EXERCISE INSTRUCTIONS:
Each line below with the string "four" should be copied.

DATA IN THIS EXERCISE:
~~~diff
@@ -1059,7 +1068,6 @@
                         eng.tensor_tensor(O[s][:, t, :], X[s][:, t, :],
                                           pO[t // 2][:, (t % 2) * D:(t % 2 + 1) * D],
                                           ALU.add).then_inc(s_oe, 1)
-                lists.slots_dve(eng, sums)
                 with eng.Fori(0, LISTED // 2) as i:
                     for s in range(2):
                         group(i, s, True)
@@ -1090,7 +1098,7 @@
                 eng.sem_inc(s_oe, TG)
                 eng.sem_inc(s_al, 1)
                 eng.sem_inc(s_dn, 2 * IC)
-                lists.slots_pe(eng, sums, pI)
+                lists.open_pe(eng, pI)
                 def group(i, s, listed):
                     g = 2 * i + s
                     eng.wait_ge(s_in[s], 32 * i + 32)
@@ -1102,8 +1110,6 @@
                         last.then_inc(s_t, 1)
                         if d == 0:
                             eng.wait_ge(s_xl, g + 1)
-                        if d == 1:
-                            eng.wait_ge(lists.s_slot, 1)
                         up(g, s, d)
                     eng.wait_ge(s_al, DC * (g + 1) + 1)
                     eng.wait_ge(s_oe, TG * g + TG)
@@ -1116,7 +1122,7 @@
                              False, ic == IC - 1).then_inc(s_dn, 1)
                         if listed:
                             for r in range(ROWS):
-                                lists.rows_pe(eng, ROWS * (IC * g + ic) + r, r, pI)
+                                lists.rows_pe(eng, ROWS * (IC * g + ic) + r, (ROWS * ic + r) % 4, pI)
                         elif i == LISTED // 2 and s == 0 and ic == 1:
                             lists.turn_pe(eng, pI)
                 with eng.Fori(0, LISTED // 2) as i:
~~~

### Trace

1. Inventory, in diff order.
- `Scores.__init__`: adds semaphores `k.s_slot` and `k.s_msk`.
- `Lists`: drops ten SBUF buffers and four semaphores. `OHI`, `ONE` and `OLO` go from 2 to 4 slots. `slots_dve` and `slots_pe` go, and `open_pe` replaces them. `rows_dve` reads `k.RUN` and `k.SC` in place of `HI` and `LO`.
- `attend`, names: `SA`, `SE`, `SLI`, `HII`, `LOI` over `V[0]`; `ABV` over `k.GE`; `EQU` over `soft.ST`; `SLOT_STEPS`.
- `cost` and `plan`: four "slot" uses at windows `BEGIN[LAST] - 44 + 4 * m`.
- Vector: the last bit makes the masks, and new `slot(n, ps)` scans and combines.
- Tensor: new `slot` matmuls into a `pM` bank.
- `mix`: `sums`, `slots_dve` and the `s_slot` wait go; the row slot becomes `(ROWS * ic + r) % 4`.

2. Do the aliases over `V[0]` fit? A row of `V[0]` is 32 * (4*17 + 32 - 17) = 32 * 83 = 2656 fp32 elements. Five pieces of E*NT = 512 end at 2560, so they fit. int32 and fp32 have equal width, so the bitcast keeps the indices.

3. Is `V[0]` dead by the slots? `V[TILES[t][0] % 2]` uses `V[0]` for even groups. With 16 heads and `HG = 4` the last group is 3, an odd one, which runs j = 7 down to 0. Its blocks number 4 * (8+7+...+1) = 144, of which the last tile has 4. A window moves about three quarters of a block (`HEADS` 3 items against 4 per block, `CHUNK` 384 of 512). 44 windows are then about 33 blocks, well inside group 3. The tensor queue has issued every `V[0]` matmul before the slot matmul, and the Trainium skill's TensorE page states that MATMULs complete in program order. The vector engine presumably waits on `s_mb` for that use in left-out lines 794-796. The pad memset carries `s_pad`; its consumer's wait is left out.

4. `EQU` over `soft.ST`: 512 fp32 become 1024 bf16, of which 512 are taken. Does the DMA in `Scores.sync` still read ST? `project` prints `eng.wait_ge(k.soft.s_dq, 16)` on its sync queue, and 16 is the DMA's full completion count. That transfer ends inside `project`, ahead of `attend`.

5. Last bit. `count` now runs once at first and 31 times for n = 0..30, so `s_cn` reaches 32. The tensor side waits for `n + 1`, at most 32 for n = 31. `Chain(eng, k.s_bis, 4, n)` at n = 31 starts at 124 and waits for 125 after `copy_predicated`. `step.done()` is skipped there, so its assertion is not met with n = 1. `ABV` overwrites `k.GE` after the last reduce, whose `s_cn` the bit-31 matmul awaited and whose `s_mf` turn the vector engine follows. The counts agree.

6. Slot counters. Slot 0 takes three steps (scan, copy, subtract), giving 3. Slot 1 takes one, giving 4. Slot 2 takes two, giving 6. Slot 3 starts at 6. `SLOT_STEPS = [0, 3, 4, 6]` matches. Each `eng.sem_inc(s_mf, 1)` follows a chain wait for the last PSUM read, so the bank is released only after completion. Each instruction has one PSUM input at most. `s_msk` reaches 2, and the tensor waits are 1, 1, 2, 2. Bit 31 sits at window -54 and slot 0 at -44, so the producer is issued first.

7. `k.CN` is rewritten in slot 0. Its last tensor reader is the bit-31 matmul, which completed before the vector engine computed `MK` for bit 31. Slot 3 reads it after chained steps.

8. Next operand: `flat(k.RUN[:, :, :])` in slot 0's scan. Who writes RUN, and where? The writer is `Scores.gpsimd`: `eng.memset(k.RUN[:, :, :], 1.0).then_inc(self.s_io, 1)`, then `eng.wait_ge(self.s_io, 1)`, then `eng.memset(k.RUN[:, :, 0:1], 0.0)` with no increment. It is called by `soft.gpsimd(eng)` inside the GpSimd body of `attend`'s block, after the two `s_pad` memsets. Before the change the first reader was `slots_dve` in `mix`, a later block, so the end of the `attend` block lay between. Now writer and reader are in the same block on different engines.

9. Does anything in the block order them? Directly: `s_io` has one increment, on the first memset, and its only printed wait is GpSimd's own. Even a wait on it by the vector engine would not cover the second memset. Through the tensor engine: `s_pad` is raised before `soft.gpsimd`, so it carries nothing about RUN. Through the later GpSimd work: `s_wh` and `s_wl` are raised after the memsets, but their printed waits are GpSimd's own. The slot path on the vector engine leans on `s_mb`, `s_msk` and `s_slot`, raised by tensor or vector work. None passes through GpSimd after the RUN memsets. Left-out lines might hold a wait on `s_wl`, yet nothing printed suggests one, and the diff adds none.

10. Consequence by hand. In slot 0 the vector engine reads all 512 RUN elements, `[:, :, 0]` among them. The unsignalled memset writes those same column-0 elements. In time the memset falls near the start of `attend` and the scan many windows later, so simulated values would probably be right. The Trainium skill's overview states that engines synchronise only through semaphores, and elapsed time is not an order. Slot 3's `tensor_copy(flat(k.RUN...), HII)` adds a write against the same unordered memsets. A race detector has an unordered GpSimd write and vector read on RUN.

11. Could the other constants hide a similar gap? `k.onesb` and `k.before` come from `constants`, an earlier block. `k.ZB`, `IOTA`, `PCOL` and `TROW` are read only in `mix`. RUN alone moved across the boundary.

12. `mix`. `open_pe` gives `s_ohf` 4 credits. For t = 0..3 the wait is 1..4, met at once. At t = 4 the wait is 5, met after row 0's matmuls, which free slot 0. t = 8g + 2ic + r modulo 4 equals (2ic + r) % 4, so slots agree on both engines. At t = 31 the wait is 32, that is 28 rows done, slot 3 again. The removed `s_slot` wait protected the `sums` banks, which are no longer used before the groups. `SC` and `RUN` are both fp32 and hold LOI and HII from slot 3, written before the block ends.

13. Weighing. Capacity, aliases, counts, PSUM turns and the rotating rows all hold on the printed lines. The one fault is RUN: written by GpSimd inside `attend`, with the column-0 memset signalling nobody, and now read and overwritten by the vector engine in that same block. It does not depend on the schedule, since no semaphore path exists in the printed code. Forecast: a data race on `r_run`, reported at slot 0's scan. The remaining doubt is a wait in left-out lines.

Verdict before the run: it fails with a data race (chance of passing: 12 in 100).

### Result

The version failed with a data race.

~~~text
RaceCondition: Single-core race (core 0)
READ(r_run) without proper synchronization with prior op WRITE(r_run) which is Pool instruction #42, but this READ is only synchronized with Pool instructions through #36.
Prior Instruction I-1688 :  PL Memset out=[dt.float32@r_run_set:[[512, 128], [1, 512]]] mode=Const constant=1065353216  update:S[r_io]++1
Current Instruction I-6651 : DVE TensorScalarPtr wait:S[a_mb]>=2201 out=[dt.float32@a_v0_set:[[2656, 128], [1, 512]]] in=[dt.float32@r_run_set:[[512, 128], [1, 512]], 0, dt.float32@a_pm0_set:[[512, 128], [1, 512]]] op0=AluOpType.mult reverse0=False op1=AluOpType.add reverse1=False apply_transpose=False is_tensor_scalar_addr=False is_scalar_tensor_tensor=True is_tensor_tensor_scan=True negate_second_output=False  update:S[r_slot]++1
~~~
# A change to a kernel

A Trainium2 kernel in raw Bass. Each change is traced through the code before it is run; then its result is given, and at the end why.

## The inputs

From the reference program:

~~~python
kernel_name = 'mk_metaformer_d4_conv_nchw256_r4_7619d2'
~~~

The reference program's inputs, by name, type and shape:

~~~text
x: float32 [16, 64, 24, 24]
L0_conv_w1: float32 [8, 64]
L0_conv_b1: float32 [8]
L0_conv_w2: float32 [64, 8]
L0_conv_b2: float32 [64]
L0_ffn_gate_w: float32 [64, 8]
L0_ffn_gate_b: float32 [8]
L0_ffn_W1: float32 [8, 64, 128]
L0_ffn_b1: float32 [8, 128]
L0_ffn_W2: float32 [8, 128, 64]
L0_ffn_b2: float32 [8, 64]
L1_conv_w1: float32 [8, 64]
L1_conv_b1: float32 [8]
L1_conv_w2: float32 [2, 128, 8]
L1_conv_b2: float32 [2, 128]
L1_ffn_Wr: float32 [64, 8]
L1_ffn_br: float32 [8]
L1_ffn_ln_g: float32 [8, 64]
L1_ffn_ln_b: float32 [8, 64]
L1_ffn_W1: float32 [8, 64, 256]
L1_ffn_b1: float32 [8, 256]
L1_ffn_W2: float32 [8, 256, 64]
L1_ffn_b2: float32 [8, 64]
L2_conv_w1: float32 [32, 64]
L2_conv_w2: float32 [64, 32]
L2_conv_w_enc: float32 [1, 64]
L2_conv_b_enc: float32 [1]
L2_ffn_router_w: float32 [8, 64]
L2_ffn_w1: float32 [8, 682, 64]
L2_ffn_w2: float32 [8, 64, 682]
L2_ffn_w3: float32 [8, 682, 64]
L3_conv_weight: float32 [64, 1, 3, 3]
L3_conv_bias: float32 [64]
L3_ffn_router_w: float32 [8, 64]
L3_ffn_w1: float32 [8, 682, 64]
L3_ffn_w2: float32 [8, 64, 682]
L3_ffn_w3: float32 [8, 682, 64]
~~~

RESPONSE FOR THIS EXERCISE:
- `Lists`: drops ten SBUF buffers and four semaphores. `OHI`, `ONE` and `OLO` go from 2 to 4 slots. `slots_dve` and `slots_pe` go, and `open_pe` replaces them. `rows_dve` reads `k.RUN` and `k.SC` in place of `HI` and `LO`.
- `cost` and `plan`: four "slot" uses at windows `BEGIN[LAST] - 44 + 4 * m`.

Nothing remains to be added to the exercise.